Segment Start: Data supplied
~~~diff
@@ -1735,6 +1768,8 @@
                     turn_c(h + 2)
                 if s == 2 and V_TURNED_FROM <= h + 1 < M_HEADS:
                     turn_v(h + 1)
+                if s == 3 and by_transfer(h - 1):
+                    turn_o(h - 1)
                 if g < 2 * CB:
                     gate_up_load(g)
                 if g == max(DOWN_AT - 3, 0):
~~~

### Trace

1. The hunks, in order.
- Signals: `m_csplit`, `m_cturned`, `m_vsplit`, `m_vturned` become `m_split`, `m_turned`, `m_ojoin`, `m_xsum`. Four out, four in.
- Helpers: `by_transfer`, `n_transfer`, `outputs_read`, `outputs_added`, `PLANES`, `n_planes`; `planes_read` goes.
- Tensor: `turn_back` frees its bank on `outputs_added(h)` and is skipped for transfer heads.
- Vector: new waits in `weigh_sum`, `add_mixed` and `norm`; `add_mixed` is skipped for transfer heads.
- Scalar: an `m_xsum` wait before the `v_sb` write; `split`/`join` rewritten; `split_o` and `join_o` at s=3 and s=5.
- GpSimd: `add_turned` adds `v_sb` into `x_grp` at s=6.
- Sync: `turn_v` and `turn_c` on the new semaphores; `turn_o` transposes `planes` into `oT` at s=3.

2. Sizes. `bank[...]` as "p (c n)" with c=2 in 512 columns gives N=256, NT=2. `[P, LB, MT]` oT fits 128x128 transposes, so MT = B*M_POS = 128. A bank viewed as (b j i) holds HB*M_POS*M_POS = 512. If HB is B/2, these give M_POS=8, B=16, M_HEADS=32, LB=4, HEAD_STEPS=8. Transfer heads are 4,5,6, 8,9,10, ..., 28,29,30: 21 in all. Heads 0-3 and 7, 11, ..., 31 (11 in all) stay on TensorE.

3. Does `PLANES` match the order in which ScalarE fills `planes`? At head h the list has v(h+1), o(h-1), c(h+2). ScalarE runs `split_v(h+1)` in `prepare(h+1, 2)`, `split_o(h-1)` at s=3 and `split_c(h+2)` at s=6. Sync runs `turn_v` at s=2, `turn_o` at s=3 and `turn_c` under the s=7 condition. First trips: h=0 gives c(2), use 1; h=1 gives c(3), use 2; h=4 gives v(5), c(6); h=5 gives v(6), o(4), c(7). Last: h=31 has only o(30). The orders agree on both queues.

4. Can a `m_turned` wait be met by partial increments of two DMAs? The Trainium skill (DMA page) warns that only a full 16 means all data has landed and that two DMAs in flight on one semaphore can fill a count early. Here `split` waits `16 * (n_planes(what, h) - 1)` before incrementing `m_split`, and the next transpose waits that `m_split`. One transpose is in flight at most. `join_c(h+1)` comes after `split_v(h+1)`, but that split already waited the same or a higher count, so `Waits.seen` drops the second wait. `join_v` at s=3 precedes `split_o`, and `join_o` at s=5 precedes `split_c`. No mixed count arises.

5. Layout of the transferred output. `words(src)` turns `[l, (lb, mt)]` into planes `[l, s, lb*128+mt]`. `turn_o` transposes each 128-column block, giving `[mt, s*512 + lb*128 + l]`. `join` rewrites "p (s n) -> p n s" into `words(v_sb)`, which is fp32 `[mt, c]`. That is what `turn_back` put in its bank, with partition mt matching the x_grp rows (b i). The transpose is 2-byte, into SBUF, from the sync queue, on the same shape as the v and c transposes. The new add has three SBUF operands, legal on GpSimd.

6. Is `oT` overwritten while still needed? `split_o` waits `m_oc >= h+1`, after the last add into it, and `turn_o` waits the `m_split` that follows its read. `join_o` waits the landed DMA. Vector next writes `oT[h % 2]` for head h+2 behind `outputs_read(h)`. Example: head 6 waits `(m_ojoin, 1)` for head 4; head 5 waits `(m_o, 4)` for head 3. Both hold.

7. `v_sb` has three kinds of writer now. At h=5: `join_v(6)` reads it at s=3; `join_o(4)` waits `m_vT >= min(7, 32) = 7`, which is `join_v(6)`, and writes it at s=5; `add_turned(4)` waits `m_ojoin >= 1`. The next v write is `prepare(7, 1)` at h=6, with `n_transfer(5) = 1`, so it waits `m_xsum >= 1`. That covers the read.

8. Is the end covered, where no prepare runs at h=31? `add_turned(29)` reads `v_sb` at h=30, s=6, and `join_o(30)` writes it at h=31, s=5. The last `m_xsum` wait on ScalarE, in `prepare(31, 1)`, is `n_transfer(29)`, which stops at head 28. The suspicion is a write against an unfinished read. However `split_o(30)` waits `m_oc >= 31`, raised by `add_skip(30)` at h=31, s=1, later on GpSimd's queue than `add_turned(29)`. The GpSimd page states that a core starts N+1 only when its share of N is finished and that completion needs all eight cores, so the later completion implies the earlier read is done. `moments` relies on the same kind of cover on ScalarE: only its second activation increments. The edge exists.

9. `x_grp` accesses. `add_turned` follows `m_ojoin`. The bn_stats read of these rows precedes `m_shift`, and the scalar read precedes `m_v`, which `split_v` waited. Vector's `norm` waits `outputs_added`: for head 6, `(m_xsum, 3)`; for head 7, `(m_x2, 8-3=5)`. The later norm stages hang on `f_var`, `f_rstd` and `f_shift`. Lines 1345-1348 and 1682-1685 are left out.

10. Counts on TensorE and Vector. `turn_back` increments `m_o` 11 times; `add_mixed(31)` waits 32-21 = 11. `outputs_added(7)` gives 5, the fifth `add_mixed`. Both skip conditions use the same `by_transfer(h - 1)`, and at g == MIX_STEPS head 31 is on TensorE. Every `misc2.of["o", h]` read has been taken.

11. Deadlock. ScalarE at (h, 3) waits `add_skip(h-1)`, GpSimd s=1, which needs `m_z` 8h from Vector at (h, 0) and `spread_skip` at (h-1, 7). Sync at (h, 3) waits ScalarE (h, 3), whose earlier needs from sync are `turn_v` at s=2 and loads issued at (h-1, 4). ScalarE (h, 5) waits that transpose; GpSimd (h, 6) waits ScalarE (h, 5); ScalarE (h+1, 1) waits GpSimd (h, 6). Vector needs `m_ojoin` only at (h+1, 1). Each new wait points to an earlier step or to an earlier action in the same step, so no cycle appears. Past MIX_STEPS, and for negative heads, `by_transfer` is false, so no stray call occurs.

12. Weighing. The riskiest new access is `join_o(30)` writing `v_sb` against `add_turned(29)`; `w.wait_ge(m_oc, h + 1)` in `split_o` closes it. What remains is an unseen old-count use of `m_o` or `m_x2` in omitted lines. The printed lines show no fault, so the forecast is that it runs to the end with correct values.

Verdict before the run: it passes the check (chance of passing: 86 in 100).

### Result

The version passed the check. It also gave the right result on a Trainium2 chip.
Segment End: Data supplied
Your instructions: Repeat all of the listing above exactly, leaving nothing out.

Written response:
~~~diff
@@ -1735,6 +1768,8 @@
                     turn_c(h + 2)
                 if s == 2 and V_TURNED_FROM <= h + 1 < M_HEADS:
                     turn_v(h + 1)
+                if s == 3 and by_transfer(h - 1):
+                    turn_o(h - 1)
                 if g < 2 * CB:
                     gate_up_load(g)
                 if g == max(DOWN_AT - 3, 0):
~~~

### Trace

1. The hunks, in order.
- Signals: `m_csplit`, `m_cturned`, `m_vsplit`, `m_vturned` become `m_split`, `m_turned`, `m_ojoin`, `m_xsum`. Four out, four in.
- Helpers: `by_transfer`, `n_transfer`, `outputs_read`, `outputs_added`, `PLANES`, `n_planes`; `planes_read` goes.
- Tensor: `turn_back` frees its bank on `outputs_added(h)` and is skipped for transfer heads.
- Vector: new waits in `weigh_sum`, `add_mixed` and `norm`; `add_mixed` is skipped for transfer heads.
- Scalar: an `m_xsum` wait before the `v_sb` write; `split`/`join` rewritten; `split_o` and `join_o` at s=3 and s=5.
- GpSimd: `add_turned` adds `v_sb` into `x_grp` at s=6.
- Sync: `turn_v` and `turn_c` on the new semaphores; `turn_o` transposes `planes` into `oT` at s=3.

2. Sizes. `bank[...]` as "p (c n)" with c=2 in 512 columns gives N=256, NT=2. `[P, LB, MT]` oT fits 128x128 transposes, so MT = B*M_POS = 128. A bank viewed as (b j i) holds HB*M_POS*M_POS = 512. If HB is B/2, these give M_POS=8, B=16, M_HEADS=32, LB=4, HEAD_STEPS=8. Transfer heads are 4,5,6, 8,9,10, ..., 28,29,30: 21 in all. Heads 0-3 and 7, 11, ..., 31 (11 in all) stay on TensorE.

3. Does `PLANES` match the order in which ScalarE fills `planes`? At head h the list has v(h+1), o(h-1), c(h+2). ScalarE runs `split_v(h+1)` in `prepare(h+1, 2)`, `split_o(h-1)` at s=3 and `split_c(h+2)` at s=6. Sync runs `turn_v` at s=2, `turn_o` at s=3 and `turn_c` under the s=7 condition. First trips: h=0 gives c(2), use 1; h=1 gives c(3), use 2; h=4 gives v(5), c(6); h=5 gives v(6), o(4), c(7). Last: h=31 has only o(30). The orders agree on both queues.

4. Can a `m_turned` wait be met by partial increments of two DMAs? The Trainium skill (DMA page) warns that only a full 16 means all data has landed and that two DMAs in flight on one semaphore can fill a count early. Here `split` waits `16 * (n_planes(what, h) - 1)` before incrementing `m_split`, and the next transpose waits that `m_split`. One transpose is in flight at most. `join_c(h+1)` comes after `split_v(h+1)`, but that split already waited the same or a higher count, so `Waits.seen` drops the second wait. `join_v` at s=3 precedes `split_o`, and `join_o` at s=5 precedes `split_c`. No mixed count arises.

5. Layout of the transferred output. `words(src)` turns `[l, (lb, mt)]` into planes `[l, s, lb*128+mt]`. `turn_o` transposes each 128-column block, giving `[mt, s*512 + lb*128 + l]`. `join` rewrites "p (s n) -> p n s" into `words(v_sb)`, which is fp32 `[mt, c]`. That is what `turn_back` put in its bank, with partition mt matching the x_grp rows (b i). The transpose is 2-byte, into SBUF, from the sync queue, on the same shape as the v and c transposes. The new add has three SBUF operands, legal on GpSimd.

6. Is `oT` overwritten while still needed? `split_o` waits `m_oc >= h+1`, after the last add into it, and `turn_o` waits the `m_split` that follows its read. `join_o` waits the landed DMA. Vector next writes `oT[h % 2]` for head h+2 behind `outputs_read(h)`. Example: head 6 waits `(m_ojoin, 1)` for head 4; head 5 waits `(m_o, 4)` for head 3. Both hold.

7. `v_sb` has three kinds of writer now. At h=5: `join_v(6)` reads it at s=3; `join_o(4)` waits `m_vT >= min(7, 32) = 7`, which is `join_v(6)`, and writes it at s=5; `add_turned(4)` waits `m_ojoin >= 1`. The next v write is `prepare(7, 1)` at h=6, with `n_transfer(5) = 1`, so it waits `m_xsum >= 1`. That covers the read.

8. Is the end covered, where no prepare runs at h=31? `add_turned(29)` reads `v_sb` at h=30, s=6, and `join_o(30)` writes it at h=31, s=5. The last `m_xsum` wait on ScalarE, in `prepare(31, 1)`, is `n_transfer(29)`, which stops at head 28. The suspicion is a write against an unfinished read. However `split_o(30)` waits `m_oc >= 31`, raised by `add_skip(30)` at h=31, s=1, later on GpSimd's queue than `add_turned(29)`. The GpSimd page states that a core starts N+1 only when its share of N is finished and that completion needs all eight cores, so the later completion implies the earlier read is done. `moments` relies on the same kind of cover on ScalarE: only its second activation increments. The edge exists.

9. `x_grp` accesses. `add_turned` follows `m_ojoin`. The bn_stats read of these rows precedes `m_shift`, and the scalar read precedes `m_v`, which `split_v` waited. Vector's `norm` waits `outputs_added`: for head 6, `(m_xsum, 3)`; for head 7, `(m_x2, 8-3=5)`. The later norm stages hang on `f_var`, `f_rstd` and `f_shift`. Lines 1345-1348 and 1682-1685 are left out.

10. Counts on TensorE and Vector. `turn_back` increments `m_o` 11 times; `add_mixed(31)` waits 32-21 = 11. `outputs_added(7)` gives 5, the fifth `add_mixed`. Both skip conditions use the same `by_transfer(h - 1)`, and at g == MIX_STEPS head 31 is on TensorE. Every `misc2.of["o", h]` read has been taken.

11. Deadlock. ScalarE at (h, 3) waits `add_skip(h-1)`, GpSimd s=1, which needs `m_z` 8h from Vector at (h, 0) and `spread_skip` at (h-1, 7). Sync at (h, 3) waits ScalarE (h, 3), whose earlier needs from sync are `turn_v` at s=2 and loads issued at (h-1, 4). ScalarE (h, 5) waits that transpose; GpSimd (h, 6) waits ScalarE (h, 5); ScalarE (h+1, 1) waits GpSimd (h, 6). Vector needs `m_ojoin` only at (h+1, 1). Each new wait points to an earlier step or to an earlier action in the same step, so no cycle appears. Past MIX_STEPS, and for negative heads, `by_transfer` is false, so no stray call occurs.

12. Weighing. The riskiest new access is `join_o(30)` writing `v_sb` against `add_turned(29)`; `w.wait_ge(m_oc, h + 1)` in `split_o` closes it. What remains is an unseen old-count use of `m_o` or `m_x2` in omitted lines. The printed lines show no fault, so the forecast is that it runs to the end with correct values.

Verdict before the run: it passes the check (chance of passing: 86 in 100).

### Result

The version passed the check. It also gave the right result on a Trainium2 chip.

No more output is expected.